Changes in pressures in our CSF model can be explained by the laws of hydrodynamics (22). When the cranial part of the model is elevated above the base of the stereotaxic apparatus, the pressure in the cranial part is decreased due to the downward pull of gravity. Such a gravitational «suction» lowers the pressure in the non-distensible cranial part of model. At the same time, the pressure in the spinal part rises due to the increase in the distance between the spinal cannula and “cervical” part of the model, ie, increase in the height of fluid column and consequent increase in the fluid pressure.

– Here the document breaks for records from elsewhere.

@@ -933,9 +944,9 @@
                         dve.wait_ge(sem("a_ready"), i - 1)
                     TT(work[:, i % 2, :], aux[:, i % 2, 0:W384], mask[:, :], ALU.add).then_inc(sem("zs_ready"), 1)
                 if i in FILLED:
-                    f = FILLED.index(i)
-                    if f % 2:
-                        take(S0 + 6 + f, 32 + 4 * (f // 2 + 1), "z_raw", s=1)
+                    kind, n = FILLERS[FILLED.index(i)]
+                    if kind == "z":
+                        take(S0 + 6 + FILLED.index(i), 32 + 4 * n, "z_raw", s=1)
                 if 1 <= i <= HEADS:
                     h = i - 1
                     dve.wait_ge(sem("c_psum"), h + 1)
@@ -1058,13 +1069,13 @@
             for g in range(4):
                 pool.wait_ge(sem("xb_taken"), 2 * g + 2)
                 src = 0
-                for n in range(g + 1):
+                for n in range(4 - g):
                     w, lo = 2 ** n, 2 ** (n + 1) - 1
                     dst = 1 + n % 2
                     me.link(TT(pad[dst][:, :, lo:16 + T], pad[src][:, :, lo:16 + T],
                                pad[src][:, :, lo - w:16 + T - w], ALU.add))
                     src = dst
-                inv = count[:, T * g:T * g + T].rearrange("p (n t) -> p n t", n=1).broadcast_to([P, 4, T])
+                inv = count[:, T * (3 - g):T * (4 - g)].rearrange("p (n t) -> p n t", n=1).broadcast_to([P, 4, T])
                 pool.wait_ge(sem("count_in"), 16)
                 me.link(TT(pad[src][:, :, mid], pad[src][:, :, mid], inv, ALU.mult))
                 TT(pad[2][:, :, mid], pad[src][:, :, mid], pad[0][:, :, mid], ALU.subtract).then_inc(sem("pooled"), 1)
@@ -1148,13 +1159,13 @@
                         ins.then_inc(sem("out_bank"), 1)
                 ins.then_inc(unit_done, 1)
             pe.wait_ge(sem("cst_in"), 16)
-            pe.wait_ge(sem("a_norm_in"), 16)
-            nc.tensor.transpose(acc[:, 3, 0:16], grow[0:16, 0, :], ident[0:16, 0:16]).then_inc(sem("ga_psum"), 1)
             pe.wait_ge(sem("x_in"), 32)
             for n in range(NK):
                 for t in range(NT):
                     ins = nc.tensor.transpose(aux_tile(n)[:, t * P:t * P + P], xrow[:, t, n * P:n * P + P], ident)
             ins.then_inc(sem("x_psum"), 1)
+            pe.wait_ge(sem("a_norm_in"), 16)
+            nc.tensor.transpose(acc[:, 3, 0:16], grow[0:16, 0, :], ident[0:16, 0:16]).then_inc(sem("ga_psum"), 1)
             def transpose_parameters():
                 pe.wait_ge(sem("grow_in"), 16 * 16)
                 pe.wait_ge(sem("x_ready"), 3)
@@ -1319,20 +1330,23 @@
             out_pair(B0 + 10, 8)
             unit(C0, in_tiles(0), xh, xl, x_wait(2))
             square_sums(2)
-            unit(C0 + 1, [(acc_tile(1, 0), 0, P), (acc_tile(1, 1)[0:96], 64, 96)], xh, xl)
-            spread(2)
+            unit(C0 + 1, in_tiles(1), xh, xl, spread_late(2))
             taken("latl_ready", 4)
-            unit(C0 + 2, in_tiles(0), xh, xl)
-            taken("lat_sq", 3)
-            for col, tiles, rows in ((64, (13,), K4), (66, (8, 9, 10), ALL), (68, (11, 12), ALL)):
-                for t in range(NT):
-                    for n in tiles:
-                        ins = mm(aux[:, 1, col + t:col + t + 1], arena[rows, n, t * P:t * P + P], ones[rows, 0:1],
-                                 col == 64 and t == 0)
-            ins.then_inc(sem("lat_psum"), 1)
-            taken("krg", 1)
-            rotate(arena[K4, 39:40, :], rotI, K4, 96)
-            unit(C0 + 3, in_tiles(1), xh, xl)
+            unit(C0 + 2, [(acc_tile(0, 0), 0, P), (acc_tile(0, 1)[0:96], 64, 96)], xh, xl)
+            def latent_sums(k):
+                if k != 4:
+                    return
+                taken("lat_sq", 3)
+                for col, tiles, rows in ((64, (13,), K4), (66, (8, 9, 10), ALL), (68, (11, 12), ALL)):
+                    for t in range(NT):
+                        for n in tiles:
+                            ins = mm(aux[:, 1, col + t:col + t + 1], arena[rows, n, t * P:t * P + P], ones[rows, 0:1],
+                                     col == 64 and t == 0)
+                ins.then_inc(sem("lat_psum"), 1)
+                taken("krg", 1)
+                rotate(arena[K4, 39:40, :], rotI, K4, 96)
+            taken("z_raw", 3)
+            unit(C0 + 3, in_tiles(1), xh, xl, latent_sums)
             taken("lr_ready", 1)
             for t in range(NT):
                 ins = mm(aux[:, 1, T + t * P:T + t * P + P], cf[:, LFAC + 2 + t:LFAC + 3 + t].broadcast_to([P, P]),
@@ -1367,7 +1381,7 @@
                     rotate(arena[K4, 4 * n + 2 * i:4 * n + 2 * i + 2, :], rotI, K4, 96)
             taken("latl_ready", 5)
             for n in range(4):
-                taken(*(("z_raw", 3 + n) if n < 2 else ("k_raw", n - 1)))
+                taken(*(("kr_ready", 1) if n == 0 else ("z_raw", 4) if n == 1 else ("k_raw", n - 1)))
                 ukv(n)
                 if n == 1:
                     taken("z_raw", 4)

The pressure in the spinal part of the model does not increase as much as expected from the height of fluid column above the base. The spinal pressure in the horizontal position (a+0 cm) was 12 cm H2O, whereas it was 17 cm H2O in a+10 cm position. Thus, the pressure was increased only 5 cm H2O while according to hydrostatic height a increase of 10 cm H2O would be expected. This difference in the pressure can be ascribed to the distensibilty of the spinal part of the model, which can accommodate a larger fluid volume without the corresponding increase in the pressure as if would if the model were non-distensible. The fact that the same spinal pressure changes were observed in both the model and the cats suggests that spinal dura mater behaves similarly to the distensible rubber tube used in the model. Since the cranial part of the model and the cranial cavity in cats are non-distensible, they obviously cannot change their total volumes. Thus, our results indicate that when the cat’s head is elevated, the decrease in the intracranial pressure occurs due to the laws of fluid hydrodynamics rather than the displacement of the cranial CSF or blood to the parts of body with lower hydrostatic pressure as usually assumed. Observation that the gradient of pressure between cranial CSF and blood in dural sinuses does not change during different positions of head (23,24) support such interpretation of our data. Incompressibility of cranial osseous vault enables constant blood perfusion of brain despite sudden changes of head position in comparison to the body.

In conclusion, our results indicate that craniospinal CSF communication at foramen magnum enables maintenance of constant cranial CSF volume despite of changes of body position and CSF pressure.

Acknowledgment

This study was supported by grant No. 0108134 of the Ministry of Science and Technology of Croatia.